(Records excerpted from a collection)
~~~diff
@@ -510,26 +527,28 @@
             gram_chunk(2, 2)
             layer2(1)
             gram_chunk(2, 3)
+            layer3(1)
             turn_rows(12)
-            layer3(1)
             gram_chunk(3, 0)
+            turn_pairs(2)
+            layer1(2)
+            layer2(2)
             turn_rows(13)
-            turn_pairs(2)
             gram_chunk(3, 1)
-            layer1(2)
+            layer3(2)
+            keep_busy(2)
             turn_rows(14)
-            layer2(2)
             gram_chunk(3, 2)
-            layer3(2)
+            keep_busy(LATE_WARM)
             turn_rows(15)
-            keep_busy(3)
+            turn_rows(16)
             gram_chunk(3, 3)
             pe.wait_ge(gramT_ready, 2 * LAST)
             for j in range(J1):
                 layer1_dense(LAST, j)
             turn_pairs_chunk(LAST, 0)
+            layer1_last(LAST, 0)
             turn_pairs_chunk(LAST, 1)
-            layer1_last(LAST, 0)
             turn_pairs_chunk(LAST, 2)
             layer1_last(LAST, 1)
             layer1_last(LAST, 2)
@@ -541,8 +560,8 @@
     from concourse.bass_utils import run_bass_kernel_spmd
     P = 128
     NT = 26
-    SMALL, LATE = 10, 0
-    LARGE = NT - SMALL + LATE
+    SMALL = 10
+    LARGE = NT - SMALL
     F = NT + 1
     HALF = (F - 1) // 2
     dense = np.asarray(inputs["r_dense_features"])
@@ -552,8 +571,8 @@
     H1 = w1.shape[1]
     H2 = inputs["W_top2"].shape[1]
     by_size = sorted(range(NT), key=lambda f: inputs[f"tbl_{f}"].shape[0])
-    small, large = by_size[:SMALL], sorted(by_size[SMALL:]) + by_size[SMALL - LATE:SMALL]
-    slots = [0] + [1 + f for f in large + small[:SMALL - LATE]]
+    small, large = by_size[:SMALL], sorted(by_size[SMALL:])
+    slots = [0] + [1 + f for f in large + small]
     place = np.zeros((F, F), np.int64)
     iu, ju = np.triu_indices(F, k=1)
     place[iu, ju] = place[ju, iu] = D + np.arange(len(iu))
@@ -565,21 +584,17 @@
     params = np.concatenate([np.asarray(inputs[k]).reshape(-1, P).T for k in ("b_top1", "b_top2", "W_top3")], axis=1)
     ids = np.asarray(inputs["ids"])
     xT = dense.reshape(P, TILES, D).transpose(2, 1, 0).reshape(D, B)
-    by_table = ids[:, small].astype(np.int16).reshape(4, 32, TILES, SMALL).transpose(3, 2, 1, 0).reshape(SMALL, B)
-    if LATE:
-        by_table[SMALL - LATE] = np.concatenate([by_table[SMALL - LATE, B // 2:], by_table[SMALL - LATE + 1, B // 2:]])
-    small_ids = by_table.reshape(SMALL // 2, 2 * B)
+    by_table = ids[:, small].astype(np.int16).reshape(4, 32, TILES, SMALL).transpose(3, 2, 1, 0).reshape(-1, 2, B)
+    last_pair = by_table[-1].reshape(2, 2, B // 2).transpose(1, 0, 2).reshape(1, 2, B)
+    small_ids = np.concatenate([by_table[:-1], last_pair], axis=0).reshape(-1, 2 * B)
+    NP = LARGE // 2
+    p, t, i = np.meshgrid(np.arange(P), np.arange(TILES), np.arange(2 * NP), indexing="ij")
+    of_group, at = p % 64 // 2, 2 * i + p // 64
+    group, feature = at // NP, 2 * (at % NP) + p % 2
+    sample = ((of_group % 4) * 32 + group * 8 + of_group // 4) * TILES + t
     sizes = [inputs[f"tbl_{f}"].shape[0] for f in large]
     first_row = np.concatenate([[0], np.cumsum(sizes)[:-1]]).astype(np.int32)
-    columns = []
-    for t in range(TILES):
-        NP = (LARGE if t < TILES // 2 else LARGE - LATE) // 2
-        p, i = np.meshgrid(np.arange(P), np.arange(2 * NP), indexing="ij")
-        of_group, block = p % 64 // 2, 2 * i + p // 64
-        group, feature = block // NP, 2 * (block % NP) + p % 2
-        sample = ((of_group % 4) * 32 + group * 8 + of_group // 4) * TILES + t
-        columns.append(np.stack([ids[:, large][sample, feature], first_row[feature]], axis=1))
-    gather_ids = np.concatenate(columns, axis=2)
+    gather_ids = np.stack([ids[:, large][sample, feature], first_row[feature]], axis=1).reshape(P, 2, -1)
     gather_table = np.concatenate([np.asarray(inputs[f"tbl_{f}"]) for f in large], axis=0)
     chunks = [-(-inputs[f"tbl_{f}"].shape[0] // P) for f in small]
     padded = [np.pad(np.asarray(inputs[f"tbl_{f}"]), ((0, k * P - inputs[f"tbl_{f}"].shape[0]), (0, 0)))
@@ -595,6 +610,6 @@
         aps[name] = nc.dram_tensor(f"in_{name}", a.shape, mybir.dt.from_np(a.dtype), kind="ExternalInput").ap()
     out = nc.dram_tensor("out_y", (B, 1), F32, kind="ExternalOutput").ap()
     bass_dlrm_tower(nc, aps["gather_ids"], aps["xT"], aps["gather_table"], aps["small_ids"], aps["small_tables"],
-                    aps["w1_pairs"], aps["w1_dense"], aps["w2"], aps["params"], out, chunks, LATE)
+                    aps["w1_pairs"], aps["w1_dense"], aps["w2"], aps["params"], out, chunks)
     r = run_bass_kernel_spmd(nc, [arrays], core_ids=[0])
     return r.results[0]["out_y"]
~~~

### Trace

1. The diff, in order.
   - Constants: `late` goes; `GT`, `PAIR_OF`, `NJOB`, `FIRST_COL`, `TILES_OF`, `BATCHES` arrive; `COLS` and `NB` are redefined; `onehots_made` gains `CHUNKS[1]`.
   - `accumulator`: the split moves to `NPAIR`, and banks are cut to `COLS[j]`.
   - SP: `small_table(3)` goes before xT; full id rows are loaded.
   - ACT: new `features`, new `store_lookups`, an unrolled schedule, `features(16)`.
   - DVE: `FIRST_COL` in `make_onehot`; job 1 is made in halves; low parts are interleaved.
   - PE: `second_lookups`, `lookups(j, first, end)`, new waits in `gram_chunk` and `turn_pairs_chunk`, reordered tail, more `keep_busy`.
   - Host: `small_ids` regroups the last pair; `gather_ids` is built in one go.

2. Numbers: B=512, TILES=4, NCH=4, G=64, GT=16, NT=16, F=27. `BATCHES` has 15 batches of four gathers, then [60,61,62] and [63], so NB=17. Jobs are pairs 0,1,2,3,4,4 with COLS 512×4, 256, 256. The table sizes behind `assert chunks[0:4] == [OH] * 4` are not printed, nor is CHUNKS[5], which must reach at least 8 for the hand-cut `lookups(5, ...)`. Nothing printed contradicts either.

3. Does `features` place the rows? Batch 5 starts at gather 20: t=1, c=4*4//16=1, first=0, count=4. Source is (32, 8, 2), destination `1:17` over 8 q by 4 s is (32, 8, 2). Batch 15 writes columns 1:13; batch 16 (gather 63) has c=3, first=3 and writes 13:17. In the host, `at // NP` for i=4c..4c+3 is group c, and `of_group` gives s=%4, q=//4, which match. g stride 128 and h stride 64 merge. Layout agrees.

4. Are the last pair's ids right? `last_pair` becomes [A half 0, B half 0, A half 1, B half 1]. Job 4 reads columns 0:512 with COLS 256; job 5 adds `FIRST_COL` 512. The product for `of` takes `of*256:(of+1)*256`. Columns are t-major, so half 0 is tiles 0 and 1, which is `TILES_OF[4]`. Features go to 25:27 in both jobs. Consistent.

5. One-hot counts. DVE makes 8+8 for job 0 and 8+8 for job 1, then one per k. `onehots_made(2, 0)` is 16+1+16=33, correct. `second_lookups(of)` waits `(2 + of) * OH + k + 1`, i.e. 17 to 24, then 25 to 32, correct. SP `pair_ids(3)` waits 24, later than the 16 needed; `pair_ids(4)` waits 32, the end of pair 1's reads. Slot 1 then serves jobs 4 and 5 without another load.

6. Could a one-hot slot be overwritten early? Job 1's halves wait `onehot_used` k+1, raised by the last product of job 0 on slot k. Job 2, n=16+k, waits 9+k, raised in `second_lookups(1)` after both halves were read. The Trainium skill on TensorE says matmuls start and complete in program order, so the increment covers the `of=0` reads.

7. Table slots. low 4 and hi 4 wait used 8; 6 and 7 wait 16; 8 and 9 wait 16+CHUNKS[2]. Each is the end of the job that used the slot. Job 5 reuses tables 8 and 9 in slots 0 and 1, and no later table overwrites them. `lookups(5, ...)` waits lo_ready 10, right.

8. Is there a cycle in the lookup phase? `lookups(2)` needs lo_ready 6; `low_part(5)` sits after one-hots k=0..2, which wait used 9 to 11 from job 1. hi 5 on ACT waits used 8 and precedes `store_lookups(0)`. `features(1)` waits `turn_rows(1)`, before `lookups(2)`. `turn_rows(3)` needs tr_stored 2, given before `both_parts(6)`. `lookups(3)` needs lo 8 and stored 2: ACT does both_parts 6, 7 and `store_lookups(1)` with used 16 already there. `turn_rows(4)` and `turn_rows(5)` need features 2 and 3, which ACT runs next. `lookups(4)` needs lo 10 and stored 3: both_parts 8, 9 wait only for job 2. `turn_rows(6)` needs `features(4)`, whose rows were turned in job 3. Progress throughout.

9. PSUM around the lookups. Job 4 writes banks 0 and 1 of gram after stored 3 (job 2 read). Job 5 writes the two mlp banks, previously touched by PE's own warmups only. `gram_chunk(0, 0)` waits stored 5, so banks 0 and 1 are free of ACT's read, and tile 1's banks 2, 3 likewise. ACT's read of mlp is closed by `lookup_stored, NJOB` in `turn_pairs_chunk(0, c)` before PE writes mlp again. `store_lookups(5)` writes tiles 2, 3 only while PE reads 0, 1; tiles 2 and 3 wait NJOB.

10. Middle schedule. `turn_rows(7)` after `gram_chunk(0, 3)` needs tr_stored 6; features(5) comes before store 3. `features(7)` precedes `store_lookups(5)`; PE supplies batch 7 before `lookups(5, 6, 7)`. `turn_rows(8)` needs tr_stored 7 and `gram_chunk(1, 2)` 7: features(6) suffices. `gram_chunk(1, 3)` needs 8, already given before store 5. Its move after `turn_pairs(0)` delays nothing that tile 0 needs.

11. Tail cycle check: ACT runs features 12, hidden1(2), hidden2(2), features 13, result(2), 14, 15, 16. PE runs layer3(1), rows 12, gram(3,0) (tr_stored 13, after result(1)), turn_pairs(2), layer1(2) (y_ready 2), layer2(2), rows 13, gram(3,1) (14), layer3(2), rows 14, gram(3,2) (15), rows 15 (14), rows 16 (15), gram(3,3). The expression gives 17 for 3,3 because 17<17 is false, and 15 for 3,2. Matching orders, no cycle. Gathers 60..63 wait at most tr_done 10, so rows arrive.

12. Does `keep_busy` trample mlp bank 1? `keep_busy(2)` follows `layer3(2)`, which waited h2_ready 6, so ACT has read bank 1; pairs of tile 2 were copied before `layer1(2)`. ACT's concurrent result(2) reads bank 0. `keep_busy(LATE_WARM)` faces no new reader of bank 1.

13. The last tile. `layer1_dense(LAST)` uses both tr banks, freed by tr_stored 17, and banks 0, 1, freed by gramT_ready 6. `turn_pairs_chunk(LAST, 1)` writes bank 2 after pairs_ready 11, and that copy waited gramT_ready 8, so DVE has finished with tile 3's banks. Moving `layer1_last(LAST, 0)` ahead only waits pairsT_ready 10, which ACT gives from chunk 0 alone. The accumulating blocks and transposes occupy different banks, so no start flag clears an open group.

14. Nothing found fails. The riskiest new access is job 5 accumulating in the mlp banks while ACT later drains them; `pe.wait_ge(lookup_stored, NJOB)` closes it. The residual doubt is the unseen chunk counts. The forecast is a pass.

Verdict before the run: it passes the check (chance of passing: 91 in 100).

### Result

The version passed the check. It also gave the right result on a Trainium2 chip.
--
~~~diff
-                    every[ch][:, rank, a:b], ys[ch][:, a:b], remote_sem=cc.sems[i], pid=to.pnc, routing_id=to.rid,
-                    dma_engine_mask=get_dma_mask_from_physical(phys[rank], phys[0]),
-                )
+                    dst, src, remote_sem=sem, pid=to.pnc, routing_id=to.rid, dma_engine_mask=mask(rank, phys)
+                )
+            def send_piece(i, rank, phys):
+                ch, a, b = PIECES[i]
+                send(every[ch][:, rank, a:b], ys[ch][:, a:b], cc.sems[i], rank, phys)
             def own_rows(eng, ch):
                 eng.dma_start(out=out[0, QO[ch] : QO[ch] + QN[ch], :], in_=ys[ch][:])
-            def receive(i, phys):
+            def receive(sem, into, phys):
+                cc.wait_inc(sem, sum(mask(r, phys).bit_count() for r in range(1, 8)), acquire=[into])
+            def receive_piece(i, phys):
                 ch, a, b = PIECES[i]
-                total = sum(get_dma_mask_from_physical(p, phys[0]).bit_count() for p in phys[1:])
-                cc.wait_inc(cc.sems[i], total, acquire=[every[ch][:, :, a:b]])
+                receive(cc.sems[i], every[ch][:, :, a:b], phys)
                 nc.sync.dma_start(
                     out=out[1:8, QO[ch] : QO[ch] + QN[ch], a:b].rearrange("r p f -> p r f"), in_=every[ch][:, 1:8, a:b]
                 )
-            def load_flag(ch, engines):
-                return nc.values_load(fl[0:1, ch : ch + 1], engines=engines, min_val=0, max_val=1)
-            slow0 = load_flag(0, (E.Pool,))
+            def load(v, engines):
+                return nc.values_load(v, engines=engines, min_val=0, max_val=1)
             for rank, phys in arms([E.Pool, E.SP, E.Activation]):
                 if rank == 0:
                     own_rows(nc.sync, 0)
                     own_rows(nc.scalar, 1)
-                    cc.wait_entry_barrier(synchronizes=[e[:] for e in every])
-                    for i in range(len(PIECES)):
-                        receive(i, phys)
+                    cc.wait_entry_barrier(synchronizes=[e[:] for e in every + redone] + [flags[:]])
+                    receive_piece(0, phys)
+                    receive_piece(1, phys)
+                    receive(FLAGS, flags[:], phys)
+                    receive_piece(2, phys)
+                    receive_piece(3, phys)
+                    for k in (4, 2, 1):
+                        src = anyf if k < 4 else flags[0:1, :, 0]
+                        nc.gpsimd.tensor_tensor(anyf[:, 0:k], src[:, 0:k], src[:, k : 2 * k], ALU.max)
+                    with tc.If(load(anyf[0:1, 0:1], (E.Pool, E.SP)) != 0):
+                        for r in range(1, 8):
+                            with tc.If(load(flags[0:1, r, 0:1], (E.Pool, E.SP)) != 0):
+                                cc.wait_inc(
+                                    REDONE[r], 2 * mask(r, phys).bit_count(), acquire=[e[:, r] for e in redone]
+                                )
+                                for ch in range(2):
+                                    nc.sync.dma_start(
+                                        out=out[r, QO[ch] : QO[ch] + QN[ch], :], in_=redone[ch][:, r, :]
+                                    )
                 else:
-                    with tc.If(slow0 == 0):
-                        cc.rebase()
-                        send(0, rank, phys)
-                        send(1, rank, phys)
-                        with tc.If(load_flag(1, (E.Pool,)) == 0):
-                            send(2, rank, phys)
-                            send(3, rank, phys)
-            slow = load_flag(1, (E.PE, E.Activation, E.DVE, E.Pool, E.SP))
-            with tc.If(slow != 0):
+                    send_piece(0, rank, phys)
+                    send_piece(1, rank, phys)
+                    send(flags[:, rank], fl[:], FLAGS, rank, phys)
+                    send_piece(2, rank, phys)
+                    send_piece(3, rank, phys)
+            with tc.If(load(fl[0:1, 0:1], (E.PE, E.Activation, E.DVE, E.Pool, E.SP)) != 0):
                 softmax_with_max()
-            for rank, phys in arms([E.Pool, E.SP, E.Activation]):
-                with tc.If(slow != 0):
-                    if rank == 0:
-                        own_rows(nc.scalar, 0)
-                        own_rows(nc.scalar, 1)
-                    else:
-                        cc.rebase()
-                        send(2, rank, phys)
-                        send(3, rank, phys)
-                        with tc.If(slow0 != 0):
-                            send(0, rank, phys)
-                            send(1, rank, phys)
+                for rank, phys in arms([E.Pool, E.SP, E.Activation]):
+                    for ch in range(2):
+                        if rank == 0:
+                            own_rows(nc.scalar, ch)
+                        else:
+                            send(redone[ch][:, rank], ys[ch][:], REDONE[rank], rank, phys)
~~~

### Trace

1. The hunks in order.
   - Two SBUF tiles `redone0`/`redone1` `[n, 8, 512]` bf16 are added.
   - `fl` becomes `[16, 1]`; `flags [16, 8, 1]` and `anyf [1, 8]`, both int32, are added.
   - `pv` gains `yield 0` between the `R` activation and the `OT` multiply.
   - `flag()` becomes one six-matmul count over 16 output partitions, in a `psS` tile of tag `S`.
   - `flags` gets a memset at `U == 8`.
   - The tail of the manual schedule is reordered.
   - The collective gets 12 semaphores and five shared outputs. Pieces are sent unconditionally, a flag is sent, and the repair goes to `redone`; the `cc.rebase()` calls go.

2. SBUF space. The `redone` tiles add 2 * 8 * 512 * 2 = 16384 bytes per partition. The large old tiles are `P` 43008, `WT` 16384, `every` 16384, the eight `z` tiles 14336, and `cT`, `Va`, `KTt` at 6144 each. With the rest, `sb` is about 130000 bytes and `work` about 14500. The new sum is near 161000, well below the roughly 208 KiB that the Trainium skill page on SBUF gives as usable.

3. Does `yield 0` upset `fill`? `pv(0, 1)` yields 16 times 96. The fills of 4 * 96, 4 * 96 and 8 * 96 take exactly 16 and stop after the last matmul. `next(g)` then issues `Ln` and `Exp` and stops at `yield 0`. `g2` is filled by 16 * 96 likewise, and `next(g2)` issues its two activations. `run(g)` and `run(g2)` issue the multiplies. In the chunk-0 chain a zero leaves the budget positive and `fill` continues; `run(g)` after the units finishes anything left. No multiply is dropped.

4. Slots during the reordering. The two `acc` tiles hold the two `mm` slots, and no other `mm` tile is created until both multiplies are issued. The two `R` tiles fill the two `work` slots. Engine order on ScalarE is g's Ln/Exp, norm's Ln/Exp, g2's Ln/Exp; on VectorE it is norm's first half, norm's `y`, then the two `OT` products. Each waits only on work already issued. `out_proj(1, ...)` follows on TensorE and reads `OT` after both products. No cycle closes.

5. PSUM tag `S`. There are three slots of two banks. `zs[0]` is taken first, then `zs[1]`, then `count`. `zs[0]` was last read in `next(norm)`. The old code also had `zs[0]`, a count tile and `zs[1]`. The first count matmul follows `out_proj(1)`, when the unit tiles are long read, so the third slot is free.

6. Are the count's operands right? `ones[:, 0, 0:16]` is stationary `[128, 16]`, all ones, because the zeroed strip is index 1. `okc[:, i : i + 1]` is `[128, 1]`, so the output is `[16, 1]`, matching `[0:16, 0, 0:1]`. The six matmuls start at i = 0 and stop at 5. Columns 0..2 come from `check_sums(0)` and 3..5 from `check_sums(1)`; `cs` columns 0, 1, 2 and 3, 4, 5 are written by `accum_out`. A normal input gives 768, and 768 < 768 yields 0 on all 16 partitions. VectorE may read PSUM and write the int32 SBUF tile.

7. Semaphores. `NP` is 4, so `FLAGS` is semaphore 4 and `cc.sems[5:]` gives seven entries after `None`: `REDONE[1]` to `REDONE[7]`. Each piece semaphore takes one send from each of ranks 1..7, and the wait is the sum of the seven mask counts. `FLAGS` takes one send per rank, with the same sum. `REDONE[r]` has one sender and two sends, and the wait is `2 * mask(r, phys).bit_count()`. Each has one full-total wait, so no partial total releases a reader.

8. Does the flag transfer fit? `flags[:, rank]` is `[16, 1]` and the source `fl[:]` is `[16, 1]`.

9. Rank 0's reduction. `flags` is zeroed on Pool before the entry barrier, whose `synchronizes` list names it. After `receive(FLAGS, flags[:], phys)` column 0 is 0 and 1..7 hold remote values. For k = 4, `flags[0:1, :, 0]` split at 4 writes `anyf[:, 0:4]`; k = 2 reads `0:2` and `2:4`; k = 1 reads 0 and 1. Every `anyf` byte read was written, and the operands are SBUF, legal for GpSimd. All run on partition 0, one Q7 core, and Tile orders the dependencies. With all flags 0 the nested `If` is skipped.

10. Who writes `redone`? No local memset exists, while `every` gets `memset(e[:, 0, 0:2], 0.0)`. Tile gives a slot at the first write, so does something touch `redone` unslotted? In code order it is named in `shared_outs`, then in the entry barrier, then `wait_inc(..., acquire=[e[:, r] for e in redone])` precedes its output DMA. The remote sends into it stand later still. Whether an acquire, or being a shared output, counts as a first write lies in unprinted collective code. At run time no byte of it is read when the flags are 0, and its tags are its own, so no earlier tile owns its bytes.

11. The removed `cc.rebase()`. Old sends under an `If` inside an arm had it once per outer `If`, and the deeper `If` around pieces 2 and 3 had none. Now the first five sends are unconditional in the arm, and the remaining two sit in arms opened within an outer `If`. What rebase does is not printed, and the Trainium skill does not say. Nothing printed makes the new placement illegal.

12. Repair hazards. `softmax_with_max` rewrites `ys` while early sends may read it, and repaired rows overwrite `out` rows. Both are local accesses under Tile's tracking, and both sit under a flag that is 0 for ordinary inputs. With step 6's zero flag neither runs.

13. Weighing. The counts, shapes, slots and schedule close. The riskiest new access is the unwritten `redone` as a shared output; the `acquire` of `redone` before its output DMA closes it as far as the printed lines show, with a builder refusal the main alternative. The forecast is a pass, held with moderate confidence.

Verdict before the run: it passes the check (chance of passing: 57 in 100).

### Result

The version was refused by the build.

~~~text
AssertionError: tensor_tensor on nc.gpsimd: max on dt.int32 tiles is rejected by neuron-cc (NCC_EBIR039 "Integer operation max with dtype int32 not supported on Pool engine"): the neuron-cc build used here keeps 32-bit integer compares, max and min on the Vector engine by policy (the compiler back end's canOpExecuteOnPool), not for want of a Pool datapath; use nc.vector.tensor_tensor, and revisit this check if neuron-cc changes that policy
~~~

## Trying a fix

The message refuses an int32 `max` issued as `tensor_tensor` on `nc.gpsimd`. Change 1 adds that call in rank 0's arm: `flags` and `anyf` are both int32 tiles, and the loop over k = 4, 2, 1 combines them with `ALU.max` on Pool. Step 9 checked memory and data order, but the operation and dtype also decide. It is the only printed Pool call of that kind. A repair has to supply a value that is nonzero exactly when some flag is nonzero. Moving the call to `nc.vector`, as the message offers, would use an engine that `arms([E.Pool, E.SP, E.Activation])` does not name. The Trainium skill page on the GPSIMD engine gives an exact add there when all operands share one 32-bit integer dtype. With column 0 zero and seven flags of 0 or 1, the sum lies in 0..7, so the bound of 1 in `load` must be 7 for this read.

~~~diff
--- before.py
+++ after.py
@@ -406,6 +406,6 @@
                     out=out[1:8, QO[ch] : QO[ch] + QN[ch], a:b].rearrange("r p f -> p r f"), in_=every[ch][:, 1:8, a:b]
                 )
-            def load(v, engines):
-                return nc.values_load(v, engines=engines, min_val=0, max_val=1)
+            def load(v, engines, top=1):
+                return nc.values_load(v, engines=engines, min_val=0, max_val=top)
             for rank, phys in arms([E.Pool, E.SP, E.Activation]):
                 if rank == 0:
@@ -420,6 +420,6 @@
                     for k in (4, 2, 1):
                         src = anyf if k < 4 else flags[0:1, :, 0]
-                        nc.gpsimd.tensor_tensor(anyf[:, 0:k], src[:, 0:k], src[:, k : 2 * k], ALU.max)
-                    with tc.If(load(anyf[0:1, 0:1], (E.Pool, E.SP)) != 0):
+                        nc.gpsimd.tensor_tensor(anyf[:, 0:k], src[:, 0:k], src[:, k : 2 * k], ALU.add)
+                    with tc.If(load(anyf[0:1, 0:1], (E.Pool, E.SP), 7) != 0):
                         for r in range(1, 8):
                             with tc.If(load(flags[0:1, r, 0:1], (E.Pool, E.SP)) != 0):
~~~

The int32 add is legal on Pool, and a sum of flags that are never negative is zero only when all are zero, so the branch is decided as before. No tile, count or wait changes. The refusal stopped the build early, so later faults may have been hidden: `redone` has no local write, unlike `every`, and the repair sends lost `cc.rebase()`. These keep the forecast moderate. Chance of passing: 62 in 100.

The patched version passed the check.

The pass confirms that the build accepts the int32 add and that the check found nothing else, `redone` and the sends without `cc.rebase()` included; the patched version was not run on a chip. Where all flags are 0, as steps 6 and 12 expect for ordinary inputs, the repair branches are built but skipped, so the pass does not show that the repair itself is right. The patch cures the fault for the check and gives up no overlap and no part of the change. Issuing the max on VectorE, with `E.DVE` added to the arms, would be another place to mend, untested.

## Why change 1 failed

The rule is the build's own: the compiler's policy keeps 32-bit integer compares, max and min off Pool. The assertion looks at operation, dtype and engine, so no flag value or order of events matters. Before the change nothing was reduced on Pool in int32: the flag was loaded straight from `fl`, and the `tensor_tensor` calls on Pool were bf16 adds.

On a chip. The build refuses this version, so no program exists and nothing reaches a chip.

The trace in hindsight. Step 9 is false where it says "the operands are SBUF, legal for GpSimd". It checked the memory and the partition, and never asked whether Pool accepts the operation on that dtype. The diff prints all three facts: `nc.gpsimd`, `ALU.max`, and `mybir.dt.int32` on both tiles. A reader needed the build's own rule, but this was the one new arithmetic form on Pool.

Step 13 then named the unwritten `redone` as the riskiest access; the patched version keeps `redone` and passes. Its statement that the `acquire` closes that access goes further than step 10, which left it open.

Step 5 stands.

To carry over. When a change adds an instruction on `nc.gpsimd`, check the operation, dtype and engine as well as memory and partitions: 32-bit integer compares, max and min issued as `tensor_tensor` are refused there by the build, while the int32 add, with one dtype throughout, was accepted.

*WHAT YOU ARE ASKED TO DO:*
Given the data above, transcribe exactly the lines from the one containing "int32, are added." down to the one containing "- The collective", and no others.

*SOLUTION TO THIS TASK:*
   - `fl` becomes `[16, 1]`; `flags [16, 8, 1]` and `anyf [1, 8]`, both int32, are added.
   - `pv` gains `yield 0` between the `R` activation and the `OT` multiply.
   - `flag()` becomes one six-matmul count over 16 output partitions, in a `psS` tile of tag `S`.
   - `flags` gets a memset at `U == 8`.
   - The tail of the manual schedule is reordered.
   - The collective gets 12 semaphores and five shared outputs. Pieces are sent unconditionally, a flag is sent, and the repair goes to `redone`; the `cc.rebase()` calls go.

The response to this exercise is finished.